Currently, AstroNova has a Zacks Rank of #2 (Buy), while Thomson Reuters has a Zacks Rank of #3 (Hold). This means that ALOT's earnings estimate revision activity has been more impressive, so investors should feel comfortable with its improving analyst outlook. But this is only part of the picture for value investors.
Value investors also try to analyze a wide range of traditional figures and metrics to help determine whether a company is undervalued at its current share price levels.
The Style Score Value grade factors in a variety of key fundamental metrics, including the popular P/E ratio, P/S ratio, earnings yield, cash flow per share, and a number of other key stats that are commonly used by value investors.

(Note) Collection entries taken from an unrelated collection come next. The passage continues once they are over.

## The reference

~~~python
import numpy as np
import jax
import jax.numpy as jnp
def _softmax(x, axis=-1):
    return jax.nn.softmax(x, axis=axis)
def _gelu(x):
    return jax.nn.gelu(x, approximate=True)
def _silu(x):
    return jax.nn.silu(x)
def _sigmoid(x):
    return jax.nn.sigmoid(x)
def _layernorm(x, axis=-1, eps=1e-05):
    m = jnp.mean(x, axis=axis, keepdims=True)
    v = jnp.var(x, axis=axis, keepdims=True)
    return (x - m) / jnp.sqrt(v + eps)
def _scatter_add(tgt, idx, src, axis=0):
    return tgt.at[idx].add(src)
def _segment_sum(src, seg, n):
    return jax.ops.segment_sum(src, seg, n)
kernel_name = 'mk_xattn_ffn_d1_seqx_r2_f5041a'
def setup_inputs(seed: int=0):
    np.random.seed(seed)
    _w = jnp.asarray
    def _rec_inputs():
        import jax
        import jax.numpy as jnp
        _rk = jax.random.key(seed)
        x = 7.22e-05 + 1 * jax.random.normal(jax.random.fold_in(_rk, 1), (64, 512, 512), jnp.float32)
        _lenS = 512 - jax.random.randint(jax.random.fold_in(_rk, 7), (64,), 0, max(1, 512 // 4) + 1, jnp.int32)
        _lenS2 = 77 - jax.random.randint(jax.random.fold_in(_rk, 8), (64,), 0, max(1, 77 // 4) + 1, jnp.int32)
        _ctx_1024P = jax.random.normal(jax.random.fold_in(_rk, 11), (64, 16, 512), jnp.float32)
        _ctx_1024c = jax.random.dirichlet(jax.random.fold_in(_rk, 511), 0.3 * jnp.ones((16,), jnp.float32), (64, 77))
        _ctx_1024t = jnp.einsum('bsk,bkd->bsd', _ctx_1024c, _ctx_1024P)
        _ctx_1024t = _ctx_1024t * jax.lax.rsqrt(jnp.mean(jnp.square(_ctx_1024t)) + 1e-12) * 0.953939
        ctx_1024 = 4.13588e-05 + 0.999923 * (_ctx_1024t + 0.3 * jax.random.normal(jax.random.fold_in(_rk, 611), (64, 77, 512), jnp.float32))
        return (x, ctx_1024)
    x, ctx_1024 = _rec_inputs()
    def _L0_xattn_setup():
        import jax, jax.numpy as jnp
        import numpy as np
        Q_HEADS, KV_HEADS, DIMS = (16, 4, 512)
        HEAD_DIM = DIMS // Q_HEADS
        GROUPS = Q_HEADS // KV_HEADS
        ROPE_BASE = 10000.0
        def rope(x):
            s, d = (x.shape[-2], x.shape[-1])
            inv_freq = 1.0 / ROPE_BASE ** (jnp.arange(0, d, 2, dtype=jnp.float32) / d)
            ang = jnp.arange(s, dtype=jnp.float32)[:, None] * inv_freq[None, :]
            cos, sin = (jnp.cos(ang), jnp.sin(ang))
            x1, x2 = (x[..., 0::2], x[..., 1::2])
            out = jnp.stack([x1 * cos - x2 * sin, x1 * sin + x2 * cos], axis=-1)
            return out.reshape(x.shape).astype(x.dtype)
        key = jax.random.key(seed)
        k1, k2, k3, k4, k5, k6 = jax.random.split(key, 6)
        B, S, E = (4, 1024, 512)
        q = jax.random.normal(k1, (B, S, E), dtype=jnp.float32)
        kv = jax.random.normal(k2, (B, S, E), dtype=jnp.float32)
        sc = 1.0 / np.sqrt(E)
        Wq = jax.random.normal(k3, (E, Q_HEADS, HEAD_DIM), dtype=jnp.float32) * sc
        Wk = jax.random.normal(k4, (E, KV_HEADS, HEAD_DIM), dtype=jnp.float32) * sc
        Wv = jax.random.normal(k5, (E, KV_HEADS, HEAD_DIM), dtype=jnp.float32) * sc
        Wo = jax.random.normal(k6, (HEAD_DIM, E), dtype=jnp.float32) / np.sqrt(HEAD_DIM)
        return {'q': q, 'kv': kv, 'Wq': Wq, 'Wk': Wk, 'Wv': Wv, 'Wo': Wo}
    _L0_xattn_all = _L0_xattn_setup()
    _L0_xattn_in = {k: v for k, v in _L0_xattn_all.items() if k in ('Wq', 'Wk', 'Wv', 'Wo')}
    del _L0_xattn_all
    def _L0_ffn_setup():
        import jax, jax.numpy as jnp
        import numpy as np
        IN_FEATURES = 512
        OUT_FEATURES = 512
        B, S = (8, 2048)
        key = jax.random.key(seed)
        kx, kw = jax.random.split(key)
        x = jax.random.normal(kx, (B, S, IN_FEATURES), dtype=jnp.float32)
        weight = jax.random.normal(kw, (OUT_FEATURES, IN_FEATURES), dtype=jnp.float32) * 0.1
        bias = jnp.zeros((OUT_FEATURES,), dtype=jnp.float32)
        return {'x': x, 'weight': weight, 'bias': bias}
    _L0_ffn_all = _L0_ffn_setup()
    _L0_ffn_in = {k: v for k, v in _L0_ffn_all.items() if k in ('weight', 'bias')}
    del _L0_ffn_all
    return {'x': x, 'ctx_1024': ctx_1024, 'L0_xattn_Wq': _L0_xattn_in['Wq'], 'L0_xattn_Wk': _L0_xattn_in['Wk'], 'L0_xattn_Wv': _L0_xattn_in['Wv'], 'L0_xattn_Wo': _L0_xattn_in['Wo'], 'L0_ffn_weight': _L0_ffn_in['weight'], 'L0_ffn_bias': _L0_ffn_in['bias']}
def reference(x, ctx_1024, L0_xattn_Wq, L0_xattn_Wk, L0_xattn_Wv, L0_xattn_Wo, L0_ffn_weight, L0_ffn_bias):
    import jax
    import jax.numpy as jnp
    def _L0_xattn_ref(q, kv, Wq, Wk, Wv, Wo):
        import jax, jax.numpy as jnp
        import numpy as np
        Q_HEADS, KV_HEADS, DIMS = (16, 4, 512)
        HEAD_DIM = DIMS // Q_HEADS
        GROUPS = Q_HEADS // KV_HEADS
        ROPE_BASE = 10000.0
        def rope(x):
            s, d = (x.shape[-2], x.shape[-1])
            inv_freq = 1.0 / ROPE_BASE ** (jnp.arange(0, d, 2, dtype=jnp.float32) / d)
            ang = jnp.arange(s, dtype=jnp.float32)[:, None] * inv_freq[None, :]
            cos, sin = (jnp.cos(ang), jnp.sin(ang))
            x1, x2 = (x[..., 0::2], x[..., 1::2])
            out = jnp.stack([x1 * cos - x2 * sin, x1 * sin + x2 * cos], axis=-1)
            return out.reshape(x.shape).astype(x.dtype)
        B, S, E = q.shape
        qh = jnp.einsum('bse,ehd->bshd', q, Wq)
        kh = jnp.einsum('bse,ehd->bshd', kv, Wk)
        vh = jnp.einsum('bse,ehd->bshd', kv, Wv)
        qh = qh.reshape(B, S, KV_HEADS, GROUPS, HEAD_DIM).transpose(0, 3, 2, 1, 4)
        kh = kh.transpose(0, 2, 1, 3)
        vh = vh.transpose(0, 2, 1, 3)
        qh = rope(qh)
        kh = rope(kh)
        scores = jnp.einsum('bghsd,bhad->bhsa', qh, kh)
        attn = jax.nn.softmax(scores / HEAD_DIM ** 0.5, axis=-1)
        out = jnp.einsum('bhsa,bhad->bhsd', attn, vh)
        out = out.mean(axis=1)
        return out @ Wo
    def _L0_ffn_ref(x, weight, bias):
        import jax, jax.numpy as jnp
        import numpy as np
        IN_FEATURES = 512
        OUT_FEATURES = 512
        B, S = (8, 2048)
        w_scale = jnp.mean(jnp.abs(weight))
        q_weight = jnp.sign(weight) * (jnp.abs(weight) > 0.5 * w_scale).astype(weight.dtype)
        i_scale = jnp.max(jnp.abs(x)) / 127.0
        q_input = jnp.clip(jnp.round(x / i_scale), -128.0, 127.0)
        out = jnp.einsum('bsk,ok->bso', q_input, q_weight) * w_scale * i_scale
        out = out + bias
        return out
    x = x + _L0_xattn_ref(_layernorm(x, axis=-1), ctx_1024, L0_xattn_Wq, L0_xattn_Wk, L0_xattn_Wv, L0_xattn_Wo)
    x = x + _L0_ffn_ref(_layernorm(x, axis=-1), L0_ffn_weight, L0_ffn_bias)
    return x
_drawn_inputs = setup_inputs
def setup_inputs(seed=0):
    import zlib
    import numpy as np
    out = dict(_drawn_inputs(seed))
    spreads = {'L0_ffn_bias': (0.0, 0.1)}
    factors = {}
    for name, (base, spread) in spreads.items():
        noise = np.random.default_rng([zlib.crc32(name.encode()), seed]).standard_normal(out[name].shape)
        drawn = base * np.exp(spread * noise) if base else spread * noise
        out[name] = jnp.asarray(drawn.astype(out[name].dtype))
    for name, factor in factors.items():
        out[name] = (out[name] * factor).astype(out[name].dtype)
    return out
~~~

ALOT currently has a forward P/E ratio of 37, while TRI has a forward P/E of 50.98. We also note that ALOT has a PEG ratio of 3.08. This figure is similar to the commonly-used P/E ratio, with the PEG ratio also factoring in a company's expected earnings growth rate. TRI currently has a PEG ratio of 4.23.
Another notable valuation metric for ALOT is its P/B ratio of 1.41. Investors use the P/B ratio to look at a stock's market value versus its book value, which is defined as total assets minus total liabilities. By comparison, TRI has a P/B of 3.29.
Based on these metrics and many more, ALOT holds a Value grade of B, while TRI has a Value grade of C.
ALOT stands above TRI thanks to its solid earnings outlook, and based on these valuation figures, we also feel that ALOT is the superior value option right now.